3、Collaboration Between The Ohio State University and Taiyo Nippon Sanso to Introduce MOCVD and HVPE for the Development of Advanced Nitride and Oxide Material Devices

      Taiyo Nippon Sanso Corporation (Headquarters: Shinagawa-ku, Tokyo; President: Kenji Nagata; hereinafter “TNSC”), a Japanese industrial gas business company in the Nippon Sanso Holdings Group, and The Ohio State University announce that Ohio State will purchase and use a TNSC SR4000HT-RR-LV metal organic chemical vapor deposition (MOCVD) reactor for its advanced nitride research and development and a halide vapor phase epitaxy (HVPE) reactor for advanced gallium oxide applications.

       “Taiyo Nippon Sanso is very proud to establish a relationship with The Ohio State University for research and development of gallium nitride and gallium oxide materials and devices.  Taiyo Nippon Sanso is looking forward to working with Professors Steven A. Ringel, Siddharth Rajan, and Hongping Zhao and The Ohio State University community to further establish its reputation as a center of excellence in the field of wide band gap semiconductor research and development,” said TNSC Senior Corporate Officer Kunihiro Kobayashi.

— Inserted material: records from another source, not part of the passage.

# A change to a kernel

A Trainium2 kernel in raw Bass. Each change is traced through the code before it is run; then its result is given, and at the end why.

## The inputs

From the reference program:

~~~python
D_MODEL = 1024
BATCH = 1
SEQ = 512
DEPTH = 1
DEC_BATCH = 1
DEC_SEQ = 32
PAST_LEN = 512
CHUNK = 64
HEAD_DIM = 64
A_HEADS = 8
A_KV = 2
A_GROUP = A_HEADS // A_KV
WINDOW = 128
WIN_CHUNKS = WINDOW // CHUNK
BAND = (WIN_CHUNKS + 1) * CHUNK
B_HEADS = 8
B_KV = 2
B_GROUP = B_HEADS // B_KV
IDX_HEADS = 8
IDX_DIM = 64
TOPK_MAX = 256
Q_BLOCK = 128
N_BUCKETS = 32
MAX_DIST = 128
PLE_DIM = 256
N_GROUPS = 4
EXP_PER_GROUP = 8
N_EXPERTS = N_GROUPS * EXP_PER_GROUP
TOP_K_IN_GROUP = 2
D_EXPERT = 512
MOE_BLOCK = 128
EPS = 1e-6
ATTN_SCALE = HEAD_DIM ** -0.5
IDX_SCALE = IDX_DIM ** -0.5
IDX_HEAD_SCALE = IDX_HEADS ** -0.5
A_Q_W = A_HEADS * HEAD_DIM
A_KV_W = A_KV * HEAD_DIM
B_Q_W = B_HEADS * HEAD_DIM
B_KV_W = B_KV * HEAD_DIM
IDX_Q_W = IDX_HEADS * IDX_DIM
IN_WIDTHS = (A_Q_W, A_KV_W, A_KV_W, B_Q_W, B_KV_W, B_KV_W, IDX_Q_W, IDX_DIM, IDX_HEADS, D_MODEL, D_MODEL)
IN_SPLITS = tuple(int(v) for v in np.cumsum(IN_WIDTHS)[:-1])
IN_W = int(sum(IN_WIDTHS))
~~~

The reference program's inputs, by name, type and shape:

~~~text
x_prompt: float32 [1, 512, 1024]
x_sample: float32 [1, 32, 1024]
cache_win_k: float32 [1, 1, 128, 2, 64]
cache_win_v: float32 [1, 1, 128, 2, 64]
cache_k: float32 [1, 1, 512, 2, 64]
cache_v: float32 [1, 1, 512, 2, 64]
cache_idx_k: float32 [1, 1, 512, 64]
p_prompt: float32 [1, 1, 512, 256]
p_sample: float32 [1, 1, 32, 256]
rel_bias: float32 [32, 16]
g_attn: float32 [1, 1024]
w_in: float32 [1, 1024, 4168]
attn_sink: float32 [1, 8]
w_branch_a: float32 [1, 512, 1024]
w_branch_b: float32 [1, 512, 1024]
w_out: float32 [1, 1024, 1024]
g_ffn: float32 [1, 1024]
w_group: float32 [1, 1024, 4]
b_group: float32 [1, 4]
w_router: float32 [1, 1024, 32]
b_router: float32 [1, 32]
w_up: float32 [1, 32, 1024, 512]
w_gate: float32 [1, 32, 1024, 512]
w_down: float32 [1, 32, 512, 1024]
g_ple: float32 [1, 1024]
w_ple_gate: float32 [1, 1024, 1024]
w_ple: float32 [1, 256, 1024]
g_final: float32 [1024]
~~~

      “The Ohio State University is very excited to partner with Taiyo Nippon Sanso,” said Professor Steven A. Ringel, Associate Vice President of Research at The Ohio State University, and Executive Director of Ohio State’s Institute for Materials and Manufacturing Research (IMR). “The selection of the TNSC MOCVD and HVPE systems and our partnership with Taiyo Nippon Sanso enables The Ohio State University to expand its epitaxial growth facilities with these state-of-the-art growth capabilities for nitrides and oxides. We are eager to leverage TNSC technology to push the boundaries of wide and ultrawide bandgap semiconductor research and development.”

      The MOCVD and HVPE reactors will be installed at Nanotech West Lab, a 36,000-square-foot shared user facility servicing the Ohio State materials community. The lab is operated by IMR, a multidisciplinary institute that provides infrastructure support and development, as well as management of major research facilities at Ohio State.

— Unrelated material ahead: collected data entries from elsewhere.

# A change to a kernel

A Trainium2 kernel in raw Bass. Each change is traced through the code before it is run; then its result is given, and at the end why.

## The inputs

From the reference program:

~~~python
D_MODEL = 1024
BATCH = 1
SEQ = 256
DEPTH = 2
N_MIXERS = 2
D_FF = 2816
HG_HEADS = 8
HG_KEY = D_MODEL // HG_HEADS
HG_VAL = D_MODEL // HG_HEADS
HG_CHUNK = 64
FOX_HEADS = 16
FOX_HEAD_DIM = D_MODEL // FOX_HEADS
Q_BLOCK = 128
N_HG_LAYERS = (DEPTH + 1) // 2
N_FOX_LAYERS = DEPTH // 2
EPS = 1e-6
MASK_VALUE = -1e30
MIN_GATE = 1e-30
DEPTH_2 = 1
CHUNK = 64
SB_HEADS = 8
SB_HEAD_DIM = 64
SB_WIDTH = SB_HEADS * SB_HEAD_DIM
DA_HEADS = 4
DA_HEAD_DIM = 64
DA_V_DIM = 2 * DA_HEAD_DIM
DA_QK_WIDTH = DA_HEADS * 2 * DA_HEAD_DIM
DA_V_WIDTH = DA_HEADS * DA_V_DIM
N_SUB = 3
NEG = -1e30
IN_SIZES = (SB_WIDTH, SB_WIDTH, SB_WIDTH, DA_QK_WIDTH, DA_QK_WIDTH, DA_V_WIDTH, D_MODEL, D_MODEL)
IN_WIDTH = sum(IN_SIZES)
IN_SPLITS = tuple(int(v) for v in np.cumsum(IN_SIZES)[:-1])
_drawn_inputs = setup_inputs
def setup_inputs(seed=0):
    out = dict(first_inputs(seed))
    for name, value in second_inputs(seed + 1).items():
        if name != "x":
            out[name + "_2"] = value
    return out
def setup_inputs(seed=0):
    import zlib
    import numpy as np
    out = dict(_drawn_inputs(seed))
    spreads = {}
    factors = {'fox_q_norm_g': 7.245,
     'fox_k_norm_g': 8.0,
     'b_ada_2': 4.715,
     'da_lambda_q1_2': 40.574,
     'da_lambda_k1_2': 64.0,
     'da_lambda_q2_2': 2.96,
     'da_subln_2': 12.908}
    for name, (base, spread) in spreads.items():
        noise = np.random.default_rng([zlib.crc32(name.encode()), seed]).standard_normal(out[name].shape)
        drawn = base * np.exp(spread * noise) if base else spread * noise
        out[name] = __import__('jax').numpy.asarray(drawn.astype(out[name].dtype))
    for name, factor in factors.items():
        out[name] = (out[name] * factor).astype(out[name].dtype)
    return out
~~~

      As research and applications for advanced nitride materials and devices expand, TNSC expects its MOCVD and HVPE platforms to be the platforms of choice for researchers and manufacturers.

Taiyo Nippon Sanso Corporation

      Taiyo Nippon Sanso Corporation, founded in 1910, is a global supplier of industrial gases. In 1983, TNSC launched MOCVD operations alongside its conventional industrial gas operations.